The Bishop Court relied on Ragan v. Columbia Mutual Ins. Co., 701 N.E.2d 493 (1998), which had held that ERISA does not preempt the common fund doctrine. Finding nothing in the case before it that would call Scholtens into question either substantively or on the facts, the Court applied Scholtens. The Court emphasized that ERISA does not preempt the doctrine because the claim for attorney's fees arises independently of both the benefit plan and the subrogation agreement. Bishop, 764 N.E.2d at 31. See Mackey v. Lanier Collection Agency & Svc. Inc., 486 U.S. 825, 833 n.8 (1988)(noting in dicta that common fund claims for attorney's fees are not preempted by ERISA). Furthermore, because of its independent nature, a common fund claim for attorney's fees is not governed by the terms of the plan. Bishop, 764 N.E.2d at 34.

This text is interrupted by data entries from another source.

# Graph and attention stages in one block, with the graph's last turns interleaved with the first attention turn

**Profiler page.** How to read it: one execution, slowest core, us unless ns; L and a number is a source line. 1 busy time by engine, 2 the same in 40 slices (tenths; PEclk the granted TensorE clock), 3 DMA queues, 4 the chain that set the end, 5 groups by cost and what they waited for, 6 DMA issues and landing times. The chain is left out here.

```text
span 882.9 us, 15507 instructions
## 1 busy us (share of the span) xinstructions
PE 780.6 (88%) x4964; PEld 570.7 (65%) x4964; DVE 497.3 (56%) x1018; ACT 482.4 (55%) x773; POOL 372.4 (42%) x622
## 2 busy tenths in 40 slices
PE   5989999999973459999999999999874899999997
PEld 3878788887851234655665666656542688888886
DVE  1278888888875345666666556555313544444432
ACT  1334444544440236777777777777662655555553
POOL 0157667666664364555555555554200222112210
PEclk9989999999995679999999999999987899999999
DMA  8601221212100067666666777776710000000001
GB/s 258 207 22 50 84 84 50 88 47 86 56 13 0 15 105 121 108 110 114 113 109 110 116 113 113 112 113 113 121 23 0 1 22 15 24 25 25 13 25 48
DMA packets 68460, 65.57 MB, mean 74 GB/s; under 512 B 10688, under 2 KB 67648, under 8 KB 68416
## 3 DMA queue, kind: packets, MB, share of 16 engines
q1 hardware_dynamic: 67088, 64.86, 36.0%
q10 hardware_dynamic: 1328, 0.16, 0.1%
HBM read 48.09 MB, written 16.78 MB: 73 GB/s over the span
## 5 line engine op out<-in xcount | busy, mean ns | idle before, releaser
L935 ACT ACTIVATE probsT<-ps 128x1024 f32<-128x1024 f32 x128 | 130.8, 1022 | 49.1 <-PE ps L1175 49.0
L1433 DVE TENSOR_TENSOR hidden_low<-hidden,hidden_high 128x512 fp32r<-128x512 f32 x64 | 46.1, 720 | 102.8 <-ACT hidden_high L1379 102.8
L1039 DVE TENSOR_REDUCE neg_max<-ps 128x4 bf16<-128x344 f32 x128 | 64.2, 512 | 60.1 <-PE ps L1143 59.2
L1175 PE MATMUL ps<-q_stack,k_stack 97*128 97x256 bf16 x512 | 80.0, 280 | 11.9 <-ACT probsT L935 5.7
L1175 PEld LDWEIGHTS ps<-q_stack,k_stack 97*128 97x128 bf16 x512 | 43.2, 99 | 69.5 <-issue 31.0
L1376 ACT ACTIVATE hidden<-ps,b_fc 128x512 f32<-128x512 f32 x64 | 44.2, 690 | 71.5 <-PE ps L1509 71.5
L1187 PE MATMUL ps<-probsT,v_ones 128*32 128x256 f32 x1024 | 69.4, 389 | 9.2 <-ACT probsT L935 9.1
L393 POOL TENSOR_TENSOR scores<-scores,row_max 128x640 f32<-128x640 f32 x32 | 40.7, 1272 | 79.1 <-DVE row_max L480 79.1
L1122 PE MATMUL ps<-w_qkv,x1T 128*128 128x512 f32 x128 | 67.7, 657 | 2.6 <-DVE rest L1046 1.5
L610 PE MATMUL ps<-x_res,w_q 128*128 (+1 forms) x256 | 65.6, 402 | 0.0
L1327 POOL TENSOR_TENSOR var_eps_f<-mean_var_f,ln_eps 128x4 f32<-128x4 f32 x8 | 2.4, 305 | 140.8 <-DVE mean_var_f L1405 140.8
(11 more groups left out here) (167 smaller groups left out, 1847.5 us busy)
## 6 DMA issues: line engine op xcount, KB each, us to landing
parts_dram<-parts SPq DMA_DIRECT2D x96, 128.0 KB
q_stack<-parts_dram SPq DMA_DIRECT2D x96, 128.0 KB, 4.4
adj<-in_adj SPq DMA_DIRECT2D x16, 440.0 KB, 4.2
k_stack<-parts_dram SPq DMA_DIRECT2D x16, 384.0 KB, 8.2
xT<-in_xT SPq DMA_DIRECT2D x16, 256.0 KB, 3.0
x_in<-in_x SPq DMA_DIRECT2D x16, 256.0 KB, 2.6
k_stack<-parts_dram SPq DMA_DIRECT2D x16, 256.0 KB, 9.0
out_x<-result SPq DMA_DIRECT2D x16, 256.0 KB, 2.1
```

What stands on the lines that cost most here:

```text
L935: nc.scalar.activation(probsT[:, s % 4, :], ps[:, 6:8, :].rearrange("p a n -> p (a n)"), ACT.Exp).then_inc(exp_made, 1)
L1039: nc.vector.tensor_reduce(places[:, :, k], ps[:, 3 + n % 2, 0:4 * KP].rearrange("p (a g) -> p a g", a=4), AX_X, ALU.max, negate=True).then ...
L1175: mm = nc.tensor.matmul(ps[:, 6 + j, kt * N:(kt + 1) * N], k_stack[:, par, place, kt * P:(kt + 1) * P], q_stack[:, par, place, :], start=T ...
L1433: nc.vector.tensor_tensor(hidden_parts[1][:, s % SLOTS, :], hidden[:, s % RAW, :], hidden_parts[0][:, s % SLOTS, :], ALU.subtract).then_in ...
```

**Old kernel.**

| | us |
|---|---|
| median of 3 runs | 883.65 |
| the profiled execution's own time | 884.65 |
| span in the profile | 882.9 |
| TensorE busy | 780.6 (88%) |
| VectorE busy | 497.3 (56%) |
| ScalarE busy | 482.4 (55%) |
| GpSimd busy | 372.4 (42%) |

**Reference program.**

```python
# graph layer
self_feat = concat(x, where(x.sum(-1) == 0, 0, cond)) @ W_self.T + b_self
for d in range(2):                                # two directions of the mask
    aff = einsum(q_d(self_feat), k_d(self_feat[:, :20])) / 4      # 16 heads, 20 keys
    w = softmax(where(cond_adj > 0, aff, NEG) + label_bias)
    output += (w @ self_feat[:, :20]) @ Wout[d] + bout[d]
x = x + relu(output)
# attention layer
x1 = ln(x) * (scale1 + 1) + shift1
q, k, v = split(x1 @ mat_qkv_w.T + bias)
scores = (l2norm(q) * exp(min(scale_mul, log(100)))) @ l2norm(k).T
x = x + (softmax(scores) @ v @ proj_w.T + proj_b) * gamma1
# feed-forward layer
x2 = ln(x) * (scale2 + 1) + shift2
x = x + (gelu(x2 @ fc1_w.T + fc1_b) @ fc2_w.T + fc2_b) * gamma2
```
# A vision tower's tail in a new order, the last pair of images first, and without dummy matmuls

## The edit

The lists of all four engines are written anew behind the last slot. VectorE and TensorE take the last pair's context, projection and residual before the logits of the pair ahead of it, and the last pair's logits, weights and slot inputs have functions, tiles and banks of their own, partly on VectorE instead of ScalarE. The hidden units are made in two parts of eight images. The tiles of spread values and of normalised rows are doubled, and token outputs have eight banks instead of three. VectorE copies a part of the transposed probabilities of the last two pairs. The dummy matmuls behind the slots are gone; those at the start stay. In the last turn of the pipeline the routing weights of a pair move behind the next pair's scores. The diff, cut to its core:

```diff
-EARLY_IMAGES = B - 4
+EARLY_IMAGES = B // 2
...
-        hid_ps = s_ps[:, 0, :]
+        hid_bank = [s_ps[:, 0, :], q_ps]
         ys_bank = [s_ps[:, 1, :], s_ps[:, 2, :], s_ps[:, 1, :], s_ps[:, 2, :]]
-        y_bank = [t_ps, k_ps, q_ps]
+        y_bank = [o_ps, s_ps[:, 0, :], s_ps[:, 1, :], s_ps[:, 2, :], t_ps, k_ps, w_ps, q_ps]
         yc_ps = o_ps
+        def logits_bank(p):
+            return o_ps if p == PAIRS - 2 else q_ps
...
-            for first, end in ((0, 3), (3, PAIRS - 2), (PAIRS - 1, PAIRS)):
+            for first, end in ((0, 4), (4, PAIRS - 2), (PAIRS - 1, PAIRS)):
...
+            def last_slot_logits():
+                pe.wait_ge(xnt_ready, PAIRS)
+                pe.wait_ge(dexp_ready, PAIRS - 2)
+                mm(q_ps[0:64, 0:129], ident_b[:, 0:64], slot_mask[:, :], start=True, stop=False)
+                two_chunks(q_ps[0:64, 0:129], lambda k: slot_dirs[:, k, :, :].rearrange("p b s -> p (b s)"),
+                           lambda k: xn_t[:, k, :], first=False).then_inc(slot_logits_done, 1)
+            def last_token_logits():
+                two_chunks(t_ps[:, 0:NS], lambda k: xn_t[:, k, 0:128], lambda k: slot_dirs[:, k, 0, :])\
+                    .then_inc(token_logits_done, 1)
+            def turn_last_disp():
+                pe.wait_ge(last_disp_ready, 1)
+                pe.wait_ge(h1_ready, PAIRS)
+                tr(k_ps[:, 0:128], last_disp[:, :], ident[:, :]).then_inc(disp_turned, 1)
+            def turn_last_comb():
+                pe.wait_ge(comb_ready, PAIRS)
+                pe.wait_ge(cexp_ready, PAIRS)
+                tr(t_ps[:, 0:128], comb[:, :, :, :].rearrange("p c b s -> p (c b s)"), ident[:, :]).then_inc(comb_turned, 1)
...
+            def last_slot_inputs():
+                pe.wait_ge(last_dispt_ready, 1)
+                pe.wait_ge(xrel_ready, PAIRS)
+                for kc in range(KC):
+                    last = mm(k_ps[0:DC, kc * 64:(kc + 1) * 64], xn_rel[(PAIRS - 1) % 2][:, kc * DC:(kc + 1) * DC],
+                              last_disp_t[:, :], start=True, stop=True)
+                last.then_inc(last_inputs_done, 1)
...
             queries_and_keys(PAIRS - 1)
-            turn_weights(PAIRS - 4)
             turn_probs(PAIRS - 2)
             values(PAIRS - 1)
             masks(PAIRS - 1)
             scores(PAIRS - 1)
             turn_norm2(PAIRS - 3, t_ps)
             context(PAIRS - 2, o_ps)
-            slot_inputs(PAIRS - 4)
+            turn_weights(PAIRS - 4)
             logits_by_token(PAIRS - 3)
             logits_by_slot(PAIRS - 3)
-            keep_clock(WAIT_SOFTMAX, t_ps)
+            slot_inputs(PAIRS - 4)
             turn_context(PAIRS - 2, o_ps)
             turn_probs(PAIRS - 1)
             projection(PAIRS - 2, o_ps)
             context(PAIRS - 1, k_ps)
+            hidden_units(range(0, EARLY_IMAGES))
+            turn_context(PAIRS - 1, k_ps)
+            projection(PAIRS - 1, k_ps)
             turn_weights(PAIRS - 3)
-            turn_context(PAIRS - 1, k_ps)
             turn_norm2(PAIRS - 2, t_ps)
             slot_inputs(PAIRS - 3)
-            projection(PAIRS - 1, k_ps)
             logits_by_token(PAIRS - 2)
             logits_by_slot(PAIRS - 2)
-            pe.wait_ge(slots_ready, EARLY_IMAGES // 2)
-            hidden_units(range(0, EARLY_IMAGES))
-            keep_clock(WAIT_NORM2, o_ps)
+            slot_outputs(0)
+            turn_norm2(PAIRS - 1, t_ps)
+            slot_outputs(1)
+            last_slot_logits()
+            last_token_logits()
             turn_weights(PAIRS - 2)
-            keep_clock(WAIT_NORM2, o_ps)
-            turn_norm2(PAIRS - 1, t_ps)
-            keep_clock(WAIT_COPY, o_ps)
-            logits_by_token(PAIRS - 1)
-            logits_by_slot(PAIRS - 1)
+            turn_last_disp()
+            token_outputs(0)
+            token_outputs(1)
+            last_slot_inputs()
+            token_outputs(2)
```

A few months ago, the Illinois Court of Appeals for the Fifth District decided Howell v. Dunaway, 924 N.E.2d 1190 (Ill.App.2010). The Howell Court found that, in Bishop, the Supreme Court had expanded the common fund doctrine from its expression in Maynard, shifting the focus from the relationship between the parties to the "real question" of "whether the claimant had benefitted from the lawsuit without contributing to its costs, thereby becoming unjustly enriched." Id. at 1195. The Howell Court pointed out that the relationship between a plaintiff and a hospital/lienholder is much more like a subrogor/subrogee relationship "than the court in Maynard recognized." Id..

With all due respect to the Howell Court, the Supreme Court of Illinois has spoken, clearly and unambiguously: the common fund doctrine does not apply to hospital liens. Moreover, I do not believe that the Supreme Court will adopt the reasoning used by the Fifth Circuit in Howell. The "shift in focus" noted by the Howell Court is not nearly as pervasive as that Court would have it. In Bishop, the Supreme Court emphasized the centrality of the nature of the relationship between the parties, emphasizing that the quasi-contractual right to payment of fees was independent of and irrelevant to the contractual relationship between the health care plan and the beneficiary. 764 N.E.2d at 31. It was only in the context of those relationships that the Court reached its decision that ERISA did not preempt the common fund doctrine as it applies to attorney's fees claims. Bishop demonstrates with some force that the nature of the relationship between the parties remains crucial in deciding whether the common fund doctrine applies. There is nothing in that opinion to suggest that a reconsideration of Maynard is forthcoming.

Other than the Howell challenge to the lien, Plaintiff has raised no other significant issue. I conclude that Maynard applies, and under Maynard, the lien asserted by OSF is not subject to the common fund doctrine.

The OSF lien is therefore to be paid in full. The Petition by OSF is allowed.